| Prompt |
Write out, word for word, every line in the data below from the one containing "a Copy exactly." to the one containing "10. DVE lost", both of them included.

- - - - -

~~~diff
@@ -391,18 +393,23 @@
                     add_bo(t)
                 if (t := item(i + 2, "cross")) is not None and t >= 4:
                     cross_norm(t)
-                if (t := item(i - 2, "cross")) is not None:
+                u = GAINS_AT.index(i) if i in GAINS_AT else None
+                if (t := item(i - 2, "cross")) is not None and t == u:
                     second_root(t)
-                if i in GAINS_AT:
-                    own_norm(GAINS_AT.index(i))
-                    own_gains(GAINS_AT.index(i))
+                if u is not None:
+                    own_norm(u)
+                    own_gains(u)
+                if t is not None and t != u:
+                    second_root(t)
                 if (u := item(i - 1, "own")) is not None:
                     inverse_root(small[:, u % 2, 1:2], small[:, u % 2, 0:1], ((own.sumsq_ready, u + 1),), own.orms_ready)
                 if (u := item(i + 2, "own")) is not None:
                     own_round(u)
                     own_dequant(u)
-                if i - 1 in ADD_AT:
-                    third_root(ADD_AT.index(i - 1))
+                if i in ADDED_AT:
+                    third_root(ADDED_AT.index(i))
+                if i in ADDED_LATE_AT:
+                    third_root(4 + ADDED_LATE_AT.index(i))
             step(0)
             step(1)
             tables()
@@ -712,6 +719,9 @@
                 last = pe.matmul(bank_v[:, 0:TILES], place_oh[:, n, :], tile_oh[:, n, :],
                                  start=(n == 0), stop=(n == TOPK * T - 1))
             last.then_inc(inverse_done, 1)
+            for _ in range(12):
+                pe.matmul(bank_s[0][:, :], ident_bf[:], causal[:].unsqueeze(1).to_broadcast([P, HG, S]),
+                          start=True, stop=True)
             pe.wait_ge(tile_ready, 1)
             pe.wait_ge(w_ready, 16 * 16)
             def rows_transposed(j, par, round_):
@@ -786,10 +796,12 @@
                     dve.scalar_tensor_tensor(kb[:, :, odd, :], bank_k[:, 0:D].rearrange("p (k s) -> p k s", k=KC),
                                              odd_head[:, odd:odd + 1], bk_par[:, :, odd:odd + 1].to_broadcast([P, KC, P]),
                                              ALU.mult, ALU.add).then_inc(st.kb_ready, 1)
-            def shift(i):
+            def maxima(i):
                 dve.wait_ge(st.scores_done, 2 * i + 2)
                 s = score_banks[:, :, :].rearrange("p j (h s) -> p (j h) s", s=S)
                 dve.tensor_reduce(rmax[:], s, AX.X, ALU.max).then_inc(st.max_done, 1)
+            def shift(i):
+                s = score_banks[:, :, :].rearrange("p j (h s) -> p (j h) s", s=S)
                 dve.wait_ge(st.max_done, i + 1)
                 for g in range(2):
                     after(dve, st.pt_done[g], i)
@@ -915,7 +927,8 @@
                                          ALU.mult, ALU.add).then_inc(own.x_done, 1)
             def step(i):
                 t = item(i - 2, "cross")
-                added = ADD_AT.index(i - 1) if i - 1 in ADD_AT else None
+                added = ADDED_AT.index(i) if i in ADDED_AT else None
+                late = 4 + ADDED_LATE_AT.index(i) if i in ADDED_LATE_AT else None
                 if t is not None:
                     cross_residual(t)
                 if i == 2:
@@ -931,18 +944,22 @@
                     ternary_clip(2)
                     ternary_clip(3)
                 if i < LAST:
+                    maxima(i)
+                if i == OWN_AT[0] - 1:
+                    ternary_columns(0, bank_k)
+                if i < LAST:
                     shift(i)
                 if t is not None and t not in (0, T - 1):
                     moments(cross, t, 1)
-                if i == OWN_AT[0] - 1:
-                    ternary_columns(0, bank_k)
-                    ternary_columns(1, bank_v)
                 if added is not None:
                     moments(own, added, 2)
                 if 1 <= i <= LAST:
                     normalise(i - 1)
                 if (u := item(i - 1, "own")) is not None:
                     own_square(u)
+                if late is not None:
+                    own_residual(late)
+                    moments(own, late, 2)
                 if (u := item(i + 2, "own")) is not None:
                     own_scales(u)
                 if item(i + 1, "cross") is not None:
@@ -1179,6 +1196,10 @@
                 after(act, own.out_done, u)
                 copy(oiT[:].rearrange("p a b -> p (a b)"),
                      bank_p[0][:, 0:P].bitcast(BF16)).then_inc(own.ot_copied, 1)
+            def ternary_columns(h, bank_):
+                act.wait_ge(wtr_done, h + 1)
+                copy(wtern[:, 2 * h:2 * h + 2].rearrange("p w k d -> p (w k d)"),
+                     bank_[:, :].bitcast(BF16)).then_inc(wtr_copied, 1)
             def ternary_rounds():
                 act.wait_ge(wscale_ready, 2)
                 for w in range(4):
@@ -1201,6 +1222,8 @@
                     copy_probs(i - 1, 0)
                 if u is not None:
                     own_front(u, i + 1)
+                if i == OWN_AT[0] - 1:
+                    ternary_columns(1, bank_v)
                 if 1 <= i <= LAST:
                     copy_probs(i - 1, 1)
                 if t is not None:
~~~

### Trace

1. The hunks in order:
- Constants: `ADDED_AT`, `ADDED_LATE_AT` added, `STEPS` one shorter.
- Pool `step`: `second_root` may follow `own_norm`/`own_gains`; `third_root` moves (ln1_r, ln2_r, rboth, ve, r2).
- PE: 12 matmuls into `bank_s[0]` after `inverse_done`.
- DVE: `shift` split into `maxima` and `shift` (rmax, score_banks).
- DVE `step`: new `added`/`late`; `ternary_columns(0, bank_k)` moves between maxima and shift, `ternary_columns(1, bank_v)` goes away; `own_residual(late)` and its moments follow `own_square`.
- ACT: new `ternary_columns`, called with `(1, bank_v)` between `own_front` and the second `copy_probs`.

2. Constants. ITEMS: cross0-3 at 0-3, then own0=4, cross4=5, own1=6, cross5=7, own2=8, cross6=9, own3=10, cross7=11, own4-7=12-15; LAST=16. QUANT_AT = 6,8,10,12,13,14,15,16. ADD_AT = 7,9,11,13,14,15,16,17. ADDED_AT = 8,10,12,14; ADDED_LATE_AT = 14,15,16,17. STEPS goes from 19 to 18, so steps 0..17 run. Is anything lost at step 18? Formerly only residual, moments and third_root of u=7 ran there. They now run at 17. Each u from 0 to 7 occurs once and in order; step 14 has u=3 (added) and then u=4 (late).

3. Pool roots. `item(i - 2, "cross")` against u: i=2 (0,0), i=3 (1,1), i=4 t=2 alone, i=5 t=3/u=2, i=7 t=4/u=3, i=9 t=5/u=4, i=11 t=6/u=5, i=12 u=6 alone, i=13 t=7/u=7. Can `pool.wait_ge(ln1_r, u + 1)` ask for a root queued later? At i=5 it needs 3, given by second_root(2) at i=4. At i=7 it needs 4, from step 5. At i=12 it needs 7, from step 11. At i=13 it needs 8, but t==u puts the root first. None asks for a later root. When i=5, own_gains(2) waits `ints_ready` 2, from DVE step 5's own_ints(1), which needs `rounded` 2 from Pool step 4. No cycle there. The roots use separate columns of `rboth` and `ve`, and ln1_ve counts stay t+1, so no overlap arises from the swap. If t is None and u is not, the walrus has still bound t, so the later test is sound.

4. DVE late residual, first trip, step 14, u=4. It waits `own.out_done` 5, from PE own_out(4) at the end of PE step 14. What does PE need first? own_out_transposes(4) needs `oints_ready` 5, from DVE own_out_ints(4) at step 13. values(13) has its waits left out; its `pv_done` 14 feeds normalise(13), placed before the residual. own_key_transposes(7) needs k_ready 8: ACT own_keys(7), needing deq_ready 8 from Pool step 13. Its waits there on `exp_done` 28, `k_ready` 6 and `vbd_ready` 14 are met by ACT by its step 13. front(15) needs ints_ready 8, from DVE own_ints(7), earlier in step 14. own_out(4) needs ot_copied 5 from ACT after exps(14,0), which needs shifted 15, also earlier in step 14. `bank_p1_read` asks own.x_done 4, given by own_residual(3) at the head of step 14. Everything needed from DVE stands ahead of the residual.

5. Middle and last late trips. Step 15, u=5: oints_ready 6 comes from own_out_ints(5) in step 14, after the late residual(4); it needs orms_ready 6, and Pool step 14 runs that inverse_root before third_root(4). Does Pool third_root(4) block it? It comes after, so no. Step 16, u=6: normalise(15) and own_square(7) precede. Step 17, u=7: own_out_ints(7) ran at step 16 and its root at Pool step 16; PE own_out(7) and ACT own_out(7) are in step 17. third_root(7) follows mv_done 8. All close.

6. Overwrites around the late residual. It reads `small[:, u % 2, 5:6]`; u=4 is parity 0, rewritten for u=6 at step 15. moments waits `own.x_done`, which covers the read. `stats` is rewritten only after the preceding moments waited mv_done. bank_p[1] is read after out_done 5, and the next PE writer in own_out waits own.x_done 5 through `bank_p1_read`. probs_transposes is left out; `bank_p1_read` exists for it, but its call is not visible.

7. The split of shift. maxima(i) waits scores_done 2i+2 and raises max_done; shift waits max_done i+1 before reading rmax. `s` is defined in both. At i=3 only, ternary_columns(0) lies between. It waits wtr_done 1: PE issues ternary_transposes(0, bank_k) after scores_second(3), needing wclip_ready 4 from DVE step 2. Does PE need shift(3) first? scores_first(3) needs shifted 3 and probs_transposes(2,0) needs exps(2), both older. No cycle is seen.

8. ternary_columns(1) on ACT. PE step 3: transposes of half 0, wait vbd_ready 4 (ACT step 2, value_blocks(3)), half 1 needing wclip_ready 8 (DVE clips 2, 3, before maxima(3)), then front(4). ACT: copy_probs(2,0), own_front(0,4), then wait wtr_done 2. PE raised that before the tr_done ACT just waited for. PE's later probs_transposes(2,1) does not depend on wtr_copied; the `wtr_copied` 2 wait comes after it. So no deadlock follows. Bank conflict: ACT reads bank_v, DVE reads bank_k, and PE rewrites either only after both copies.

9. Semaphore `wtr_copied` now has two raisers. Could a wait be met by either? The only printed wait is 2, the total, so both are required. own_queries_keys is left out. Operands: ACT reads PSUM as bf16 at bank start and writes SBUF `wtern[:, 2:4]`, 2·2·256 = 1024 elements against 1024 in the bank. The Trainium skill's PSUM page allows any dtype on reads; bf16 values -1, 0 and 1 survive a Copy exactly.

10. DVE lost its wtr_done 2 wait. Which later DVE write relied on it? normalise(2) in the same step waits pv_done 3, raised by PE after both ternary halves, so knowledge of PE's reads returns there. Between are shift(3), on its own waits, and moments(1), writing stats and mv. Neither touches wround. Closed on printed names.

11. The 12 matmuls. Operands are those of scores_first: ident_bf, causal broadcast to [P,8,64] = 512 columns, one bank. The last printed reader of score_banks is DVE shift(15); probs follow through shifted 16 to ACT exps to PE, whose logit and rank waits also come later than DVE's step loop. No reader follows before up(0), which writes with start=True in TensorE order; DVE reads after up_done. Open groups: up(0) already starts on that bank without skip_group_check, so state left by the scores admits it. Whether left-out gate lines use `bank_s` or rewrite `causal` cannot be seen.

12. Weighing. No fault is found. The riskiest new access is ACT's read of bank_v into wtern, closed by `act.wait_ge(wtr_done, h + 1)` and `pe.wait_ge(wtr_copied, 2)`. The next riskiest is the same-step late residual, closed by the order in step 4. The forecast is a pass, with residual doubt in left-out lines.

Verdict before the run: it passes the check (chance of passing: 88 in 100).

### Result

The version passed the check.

- - - - -

| Task answer |
9. Semaphore `wtr_copied` now has two raisers. Could a wait be met by either? The only printed wait is 2, the total, so both are required. own_queries_keys is left out. Operands: ACT reads PSUM as bf16 at bank start and writes SBUF `wtern[:, 2:4]`, 2·2·256 = 1024 elements against 1024 in the bank. The Trainium skill's PSUM page allows any dtype on reads; bf16 values -1, 0 and 1 survive a Copy exactly.

10. DVE lost its wtr_done 2 wait. Which later DVE write relied on it? normalise(2) in the same step waits pv_done 3, raised by PE after both ternary halves, so knowledge of PE's reads returns there. Between are shift(3), on its own waits, and moments(1), writing stats and mv. Neither touches wround. Closed on printed names.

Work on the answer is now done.